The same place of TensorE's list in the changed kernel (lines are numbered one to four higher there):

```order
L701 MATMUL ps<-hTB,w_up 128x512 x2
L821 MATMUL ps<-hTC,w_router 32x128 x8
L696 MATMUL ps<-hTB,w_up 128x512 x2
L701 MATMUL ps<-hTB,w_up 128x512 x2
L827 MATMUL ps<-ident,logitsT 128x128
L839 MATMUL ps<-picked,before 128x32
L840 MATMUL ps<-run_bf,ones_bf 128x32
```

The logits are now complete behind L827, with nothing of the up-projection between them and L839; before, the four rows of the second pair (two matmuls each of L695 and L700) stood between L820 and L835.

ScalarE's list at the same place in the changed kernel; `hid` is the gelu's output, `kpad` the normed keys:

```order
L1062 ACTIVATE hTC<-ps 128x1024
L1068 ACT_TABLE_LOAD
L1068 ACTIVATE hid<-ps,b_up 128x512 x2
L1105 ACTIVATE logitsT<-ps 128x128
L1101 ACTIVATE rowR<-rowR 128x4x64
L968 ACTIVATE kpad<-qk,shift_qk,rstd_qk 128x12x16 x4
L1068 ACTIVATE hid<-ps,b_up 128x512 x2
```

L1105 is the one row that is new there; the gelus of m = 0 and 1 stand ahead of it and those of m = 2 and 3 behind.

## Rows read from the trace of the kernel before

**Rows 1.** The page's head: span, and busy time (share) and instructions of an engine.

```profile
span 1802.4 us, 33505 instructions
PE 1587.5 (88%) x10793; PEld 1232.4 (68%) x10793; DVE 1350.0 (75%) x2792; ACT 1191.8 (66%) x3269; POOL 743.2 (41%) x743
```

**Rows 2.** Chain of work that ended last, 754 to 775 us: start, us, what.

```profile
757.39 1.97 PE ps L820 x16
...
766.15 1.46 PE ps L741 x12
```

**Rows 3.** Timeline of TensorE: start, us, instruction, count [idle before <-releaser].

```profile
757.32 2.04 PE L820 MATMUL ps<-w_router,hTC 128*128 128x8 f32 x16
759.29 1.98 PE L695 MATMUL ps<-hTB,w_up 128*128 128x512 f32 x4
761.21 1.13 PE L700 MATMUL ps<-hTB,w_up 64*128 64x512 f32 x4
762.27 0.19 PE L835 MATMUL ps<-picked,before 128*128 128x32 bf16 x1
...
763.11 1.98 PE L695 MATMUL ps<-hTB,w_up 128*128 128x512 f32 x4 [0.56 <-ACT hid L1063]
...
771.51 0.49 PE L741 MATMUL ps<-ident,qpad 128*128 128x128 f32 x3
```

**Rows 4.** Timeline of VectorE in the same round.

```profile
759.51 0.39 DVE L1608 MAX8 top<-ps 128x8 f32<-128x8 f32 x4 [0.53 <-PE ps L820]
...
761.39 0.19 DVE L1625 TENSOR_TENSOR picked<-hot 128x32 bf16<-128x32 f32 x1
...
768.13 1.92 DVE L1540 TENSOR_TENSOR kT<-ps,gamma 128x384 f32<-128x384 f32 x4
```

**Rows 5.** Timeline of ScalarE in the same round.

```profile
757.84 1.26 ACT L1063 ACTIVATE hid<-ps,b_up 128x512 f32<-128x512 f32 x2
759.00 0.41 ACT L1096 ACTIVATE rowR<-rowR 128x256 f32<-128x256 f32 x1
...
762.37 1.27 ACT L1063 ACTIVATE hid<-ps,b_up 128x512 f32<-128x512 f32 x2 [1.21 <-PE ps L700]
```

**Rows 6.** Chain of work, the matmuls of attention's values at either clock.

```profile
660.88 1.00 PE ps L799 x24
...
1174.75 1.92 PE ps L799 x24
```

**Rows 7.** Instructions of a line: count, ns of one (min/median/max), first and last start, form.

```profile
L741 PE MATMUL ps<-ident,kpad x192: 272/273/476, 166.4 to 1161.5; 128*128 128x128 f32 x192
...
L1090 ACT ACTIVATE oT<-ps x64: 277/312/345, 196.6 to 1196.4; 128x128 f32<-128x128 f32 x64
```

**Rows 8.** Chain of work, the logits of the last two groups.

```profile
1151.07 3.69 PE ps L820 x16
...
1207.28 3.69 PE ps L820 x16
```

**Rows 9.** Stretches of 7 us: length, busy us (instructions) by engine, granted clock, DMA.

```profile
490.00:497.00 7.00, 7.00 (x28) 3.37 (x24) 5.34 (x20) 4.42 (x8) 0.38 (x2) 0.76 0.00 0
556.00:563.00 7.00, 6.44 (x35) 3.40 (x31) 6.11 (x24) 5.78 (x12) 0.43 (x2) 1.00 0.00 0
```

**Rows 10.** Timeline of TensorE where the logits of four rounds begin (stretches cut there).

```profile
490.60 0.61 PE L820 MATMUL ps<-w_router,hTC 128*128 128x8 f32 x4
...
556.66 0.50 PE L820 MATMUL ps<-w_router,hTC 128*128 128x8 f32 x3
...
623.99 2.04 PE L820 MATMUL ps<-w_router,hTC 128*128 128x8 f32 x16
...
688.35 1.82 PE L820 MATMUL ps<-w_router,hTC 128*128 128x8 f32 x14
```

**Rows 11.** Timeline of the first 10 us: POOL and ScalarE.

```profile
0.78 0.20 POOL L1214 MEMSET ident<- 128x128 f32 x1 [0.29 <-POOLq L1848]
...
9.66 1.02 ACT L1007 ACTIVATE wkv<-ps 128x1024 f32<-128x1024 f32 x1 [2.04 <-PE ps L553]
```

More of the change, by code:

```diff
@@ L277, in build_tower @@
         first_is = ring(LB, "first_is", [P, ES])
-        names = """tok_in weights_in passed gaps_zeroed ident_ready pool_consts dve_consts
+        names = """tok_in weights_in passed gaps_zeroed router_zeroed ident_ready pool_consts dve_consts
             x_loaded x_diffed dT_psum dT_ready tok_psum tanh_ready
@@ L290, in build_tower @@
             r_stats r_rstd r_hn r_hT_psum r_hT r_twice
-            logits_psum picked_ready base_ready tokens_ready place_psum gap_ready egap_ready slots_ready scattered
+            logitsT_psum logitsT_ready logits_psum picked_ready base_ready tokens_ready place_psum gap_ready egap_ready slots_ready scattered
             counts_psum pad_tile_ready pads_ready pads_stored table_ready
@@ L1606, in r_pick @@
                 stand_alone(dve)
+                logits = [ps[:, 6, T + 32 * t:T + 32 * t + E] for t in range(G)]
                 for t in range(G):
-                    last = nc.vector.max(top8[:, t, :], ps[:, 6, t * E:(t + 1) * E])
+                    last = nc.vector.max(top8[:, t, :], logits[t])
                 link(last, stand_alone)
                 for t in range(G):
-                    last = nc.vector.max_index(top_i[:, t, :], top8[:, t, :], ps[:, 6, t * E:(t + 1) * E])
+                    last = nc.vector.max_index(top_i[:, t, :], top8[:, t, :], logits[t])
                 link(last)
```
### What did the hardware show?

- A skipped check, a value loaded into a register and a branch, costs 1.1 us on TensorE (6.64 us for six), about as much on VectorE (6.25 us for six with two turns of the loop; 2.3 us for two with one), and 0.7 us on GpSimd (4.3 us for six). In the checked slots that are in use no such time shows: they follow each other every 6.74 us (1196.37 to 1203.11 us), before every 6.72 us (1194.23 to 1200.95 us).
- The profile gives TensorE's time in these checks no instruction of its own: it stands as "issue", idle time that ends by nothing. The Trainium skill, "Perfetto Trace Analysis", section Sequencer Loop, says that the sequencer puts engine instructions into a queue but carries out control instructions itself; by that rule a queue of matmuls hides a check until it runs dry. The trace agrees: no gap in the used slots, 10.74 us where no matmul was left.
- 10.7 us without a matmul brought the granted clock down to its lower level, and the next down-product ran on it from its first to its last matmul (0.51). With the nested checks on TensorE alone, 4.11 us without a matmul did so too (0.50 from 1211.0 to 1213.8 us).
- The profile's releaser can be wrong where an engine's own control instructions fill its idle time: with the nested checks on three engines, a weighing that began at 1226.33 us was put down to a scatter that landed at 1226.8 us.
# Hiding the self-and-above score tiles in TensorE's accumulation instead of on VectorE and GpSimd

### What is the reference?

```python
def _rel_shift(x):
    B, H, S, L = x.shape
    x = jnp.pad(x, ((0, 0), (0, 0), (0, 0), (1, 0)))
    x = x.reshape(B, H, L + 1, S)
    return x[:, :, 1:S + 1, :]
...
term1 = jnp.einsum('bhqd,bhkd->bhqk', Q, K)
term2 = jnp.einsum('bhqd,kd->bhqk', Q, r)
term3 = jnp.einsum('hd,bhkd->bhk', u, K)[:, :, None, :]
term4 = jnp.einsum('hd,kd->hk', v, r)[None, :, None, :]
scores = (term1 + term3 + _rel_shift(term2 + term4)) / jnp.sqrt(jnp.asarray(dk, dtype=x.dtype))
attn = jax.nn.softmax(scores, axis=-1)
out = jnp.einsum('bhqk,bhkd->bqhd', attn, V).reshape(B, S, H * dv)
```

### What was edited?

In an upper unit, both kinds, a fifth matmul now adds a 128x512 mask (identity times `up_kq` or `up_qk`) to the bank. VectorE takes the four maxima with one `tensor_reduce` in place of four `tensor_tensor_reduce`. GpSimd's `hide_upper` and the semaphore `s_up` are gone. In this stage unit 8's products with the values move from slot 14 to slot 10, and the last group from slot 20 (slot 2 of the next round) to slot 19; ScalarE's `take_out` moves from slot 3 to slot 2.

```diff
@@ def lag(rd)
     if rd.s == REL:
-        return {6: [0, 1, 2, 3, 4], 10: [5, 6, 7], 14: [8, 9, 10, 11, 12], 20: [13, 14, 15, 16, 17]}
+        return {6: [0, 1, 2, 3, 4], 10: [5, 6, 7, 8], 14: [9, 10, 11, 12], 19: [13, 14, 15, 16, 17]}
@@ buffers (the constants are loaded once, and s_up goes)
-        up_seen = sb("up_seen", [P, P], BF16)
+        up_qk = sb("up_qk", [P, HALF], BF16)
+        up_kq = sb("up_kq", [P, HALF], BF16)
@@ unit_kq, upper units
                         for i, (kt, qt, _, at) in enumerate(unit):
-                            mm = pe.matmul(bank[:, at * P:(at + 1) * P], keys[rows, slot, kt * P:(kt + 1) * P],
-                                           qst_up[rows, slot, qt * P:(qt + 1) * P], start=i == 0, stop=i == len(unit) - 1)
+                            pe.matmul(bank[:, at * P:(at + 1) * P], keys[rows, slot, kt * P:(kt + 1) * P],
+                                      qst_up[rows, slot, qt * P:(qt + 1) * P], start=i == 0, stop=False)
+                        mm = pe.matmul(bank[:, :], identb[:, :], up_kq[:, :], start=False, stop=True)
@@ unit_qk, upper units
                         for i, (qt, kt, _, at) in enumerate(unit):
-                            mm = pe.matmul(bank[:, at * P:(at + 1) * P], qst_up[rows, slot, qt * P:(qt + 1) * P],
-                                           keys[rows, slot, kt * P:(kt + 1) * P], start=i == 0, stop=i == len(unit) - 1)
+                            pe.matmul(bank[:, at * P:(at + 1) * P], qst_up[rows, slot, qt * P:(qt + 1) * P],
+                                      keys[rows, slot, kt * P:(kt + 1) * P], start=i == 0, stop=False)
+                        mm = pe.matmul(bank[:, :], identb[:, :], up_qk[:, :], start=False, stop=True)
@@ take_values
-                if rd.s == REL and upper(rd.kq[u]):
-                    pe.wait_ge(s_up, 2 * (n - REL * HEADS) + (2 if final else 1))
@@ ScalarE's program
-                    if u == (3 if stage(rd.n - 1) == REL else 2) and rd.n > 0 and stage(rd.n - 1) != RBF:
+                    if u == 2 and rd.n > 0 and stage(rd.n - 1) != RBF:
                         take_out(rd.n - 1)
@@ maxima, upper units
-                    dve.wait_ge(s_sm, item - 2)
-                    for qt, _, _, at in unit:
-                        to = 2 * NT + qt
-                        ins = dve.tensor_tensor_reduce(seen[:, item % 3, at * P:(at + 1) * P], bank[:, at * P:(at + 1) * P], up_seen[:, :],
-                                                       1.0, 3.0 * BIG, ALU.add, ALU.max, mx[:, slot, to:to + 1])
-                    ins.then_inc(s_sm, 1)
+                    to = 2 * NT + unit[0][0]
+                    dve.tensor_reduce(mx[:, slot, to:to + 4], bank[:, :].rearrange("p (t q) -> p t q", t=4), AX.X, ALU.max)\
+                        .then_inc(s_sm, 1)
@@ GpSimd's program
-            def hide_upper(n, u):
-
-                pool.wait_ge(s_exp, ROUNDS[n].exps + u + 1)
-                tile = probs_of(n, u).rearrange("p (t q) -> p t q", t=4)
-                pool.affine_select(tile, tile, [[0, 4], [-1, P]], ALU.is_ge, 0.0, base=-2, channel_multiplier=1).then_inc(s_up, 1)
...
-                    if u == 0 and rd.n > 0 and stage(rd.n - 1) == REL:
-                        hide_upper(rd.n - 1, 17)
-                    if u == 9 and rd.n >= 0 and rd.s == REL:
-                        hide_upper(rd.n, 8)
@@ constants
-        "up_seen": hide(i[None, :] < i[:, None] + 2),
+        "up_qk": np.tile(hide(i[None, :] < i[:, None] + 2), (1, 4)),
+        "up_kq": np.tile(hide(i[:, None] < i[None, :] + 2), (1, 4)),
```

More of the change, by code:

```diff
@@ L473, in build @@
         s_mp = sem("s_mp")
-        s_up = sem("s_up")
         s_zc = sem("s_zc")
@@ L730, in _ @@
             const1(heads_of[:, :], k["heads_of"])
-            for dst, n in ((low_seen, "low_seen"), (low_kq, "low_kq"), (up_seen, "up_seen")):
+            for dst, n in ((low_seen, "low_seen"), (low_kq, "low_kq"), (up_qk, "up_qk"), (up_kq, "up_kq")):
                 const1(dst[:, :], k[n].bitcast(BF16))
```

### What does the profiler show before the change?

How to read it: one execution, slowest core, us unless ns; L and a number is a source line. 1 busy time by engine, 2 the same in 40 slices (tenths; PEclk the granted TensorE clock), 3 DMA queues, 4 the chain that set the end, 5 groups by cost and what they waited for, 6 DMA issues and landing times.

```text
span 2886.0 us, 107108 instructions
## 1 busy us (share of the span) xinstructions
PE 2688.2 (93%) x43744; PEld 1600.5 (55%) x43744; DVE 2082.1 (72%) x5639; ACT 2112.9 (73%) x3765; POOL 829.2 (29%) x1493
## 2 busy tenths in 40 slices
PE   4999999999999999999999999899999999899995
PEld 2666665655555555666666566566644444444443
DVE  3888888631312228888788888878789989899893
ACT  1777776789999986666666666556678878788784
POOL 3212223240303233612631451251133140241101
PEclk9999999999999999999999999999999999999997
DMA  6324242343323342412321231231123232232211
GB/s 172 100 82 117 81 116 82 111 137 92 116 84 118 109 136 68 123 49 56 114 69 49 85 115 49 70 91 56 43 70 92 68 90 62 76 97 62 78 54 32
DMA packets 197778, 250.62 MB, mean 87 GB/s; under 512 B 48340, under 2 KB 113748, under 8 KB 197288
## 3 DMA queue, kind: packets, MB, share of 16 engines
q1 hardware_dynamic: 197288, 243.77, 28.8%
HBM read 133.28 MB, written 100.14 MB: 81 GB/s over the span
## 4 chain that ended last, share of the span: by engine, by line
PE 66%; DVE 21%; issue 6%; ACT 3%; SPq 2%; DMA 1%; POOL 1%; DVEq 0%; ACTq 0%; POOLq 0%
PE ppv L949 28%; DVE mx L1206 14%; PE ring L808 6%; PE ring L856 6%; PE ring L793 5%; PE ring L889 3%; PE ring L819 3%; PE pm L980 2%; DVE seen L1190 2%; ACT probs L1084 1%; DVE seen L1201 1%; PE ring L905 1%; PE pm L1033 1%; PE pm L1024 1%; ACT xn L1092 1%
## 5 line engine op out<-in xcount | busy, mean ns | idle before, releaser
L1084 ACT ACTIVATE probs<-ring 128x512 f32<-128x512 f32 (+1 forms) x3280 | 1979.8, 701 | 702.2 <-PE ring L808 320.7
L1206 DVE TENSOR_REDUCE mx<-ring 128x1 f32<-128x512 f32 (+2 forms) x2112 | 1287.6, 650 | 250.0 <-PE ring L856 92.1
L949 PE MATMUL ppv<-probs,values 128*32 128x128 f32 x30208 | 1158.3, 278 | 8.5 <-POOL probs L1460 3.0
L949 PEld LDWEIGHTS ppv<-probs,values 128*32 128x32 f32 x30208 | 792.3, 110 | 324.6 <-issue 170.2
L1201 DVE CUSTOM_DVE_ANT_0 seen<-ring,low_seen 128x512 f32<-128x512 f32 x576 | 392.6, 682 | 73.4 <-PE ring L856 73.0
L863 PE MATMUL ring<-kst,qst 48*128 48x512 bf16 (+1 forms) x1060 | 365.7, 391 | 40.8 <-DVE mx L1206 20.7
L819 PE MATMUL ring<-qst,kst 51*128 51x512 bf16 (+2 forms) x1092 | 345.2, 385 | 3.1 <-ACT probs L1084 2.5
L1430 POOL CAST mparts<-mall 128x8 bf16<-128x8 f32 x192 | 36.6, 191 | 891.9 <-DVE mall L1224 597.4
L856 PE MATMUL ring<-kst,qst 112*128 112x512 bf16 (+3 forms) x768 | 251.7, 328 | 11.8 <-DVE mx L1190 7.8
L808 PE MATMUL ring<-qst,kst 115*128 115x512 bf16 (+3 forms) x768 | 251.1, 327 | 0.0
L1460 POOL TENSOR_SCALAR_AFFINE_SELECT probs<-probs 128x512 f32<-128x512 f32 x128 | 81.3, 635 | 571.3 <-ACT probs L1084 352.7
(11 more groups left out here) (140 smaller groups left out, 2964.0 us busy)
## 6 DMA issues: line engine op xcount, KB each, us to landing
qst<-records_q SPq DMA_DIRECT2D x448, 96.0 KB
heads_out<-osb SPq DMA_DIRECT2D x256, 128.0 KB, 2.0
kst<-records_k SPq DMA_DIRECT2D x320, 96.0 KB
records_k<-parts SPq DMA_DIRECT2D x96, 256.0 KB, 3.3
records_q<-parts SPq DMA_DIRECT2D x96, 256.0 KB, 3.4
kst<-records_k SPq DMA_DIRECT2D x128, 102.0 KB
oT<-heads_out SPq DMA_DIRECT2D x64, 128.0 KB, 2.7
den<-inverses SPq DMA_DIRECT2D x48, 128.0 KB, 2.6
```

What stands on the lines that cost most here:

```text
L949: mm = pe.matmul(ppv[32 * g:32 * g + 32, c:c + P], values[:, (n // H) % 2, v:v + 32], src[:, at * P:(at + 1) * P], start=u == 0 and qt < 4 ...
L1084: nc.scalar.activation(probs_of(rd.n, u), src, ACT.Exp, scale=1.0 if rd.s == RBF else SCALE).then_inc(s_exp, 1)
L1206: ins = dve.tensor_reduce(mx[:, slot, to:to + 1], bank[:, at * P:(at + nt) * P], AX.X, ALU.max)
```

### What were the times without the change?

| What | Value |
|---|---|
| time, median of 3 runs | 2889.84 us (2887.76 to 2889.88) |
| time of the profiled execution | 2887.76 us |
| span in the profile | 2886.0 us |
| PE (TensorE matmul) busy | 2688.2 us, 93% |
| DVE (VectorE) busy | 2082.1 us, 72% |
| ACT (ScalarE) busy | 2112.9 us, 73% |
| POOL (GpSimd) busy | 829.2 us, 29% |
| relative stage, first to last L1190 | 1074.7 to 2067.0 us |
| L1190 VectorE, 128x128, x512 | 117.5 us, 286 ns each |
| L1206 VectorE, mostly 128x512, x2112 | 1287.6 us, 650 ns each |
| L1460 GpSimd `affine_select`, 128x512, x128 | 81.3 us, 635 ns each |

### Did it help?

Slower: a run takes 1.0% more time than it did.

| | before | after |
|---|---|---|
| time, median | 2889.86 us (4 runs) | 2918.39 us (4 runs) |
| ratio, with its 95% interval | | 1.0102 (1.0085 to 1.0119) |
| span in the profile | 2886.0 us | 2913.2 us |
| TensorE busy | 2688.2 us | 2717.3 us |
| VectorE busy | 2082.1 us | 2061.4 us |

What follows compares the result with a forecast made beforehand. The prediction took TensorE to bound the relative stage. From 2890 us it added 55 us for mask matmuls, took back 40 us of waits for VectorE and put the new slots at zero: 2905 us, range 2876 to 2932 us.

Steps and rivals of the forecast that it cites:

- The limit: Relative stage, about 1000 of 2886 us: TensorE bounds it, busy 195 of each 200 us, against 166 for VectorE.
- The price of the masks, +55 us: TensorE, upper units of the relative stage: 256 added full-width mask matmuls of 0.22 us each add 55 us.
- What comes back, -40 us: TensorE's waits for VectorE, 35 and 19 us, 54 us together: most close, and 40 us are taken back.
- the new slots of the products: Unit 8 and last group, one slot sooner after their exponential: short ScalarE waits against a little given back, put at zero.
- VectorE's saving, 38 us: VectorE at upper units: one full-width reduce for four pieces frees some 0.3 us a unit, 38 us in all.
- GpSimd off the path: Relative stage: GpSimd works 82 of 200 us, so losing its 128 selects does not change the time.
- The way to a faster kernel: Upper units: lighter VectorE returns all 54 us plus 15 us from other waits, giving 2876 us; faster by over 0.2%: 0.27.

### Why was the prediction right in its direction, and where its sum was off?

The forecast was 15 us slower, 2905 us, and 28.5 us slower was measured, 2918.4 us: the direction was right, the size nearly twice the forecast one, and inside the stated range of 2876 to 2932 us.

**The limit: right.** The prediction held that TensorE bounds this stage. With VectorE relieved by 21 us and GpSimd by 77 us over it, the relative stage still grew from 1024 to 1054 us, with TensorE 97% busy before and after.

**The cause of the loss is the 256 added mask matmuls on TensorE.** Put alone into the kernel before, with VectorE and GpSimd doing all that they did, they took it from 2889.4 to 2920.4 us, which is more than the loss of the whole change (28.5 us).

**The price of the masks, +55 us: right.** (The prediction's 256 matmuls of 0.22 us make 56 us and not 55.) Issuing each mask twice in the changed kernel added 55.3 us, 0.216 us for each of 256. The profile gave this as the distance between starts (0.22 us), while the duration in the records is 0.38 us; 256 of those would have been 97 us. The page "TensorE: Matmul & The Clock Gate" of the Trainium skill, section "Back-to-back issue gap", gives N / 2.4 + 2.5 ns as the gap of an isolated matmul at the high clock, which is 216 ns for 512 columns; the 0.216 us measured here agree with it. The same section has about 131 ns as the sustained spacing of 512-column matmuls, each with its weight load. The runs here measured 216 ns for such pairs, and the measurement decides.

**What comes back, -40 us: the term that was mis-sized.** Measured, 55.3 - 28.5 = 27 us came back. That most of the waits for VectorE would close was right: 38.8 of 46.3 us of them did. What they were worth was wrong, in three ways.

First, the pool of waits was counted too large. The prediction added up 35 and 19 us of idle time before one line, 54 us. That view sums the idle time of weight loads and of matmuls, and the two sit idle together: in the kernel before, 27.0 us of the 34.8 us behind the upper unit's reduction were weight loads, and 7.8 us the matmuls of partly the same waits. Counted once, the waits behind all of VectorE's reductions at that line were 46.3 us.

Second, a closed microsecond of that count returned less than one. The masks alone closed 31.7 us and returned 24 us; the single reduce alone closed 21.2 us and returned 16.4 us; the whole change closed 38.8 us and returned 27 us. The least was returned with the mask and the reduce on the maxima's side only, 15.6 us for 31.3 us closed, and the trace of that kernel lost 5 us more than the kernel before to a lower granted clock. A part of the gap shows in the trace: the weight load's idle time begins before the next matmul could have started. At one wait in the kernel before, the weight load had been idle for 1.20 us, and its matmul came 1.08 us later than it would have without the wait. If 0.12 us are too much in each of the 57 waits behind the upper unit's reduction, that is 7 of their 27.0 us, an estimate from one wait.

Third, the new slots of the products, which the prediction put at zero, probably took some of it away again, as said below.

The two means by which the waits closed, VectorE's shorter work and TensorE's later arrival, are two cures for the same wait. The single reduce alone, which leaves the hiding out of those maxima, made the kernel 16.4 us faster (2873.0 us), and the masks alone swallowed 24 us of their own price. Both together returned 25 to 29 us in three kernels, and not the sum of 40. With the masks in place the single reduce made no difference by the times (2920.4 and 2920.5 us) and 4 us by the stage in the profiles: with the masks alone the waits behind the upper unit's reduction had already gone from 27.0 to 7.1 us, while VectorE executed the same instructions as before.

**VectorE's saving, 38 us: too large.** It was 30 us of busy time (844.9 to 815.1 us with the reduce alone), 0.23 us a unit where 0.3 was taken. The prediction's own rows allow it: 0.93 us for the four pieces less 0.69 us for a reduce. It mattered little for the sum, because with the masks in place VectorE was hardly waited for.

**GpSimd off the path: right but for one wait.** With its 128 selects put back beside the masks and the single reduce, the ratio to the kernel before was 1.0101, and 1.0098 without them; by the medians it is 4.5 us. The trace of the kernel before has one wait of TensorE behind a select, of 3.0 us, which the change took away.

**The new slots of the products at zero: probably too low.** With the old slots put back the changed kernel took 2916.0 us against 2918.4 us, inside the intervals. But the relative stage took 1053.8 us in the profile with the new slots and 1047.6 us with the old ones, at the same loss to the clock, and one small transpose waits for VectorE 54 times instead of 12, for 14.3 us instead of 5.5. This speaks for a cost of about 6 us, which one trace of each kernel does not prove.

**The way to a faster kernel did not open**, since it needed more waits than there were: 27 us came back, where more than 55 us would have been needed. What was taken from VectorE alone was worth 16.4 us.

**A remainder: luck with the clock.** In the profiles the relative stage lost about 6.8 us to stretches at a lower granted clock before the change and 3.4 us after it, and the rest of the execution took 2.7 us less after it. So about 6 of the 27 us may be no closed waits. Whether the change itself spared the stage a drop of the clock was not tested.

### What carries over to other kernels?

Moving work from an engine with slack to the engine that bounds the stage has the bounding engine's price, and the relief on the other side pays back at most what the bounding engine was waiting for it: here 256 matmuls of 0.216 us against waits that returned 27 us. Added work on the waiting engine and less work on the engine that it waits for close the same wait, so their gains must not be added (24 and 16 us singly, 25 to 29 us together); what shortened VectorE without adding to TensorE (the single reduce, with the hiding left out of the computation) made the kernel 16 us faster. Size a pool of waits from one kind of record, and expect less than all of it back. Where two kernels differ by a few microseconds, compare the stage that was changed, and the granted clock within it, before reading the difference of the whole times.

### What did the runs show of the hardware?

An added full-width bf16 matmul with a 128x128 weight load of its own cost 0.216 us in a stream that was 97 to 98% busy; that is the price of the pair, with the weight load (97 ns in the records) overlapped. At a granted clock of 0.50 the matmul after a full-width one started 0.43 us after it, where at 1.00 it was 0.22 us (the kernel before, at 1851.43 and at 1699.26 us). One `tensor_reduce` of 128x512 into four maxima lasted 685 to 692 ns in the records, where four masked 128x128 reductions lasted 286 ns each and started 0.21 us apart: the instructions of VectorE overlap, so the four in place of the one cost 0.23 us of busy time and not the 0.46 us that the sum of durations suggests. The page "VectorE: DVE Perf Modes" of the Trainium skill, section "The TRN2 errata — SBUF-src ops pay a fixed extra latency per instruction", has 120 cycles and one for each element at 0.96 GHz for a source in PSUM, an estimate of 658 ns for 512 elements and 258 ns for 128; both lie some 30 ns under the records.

* * * * *

Where does the word "list" show up in the material? Copy out each line that has it.

> **SOLUTION TO THE PROBLEM**
The same place of TensorE's list in the changed kernel (lines are numbered one to four higher there):
ScalarE's list at the same place in the changed kernel; `hid` is the gelu's output, `kpad` the normed keys:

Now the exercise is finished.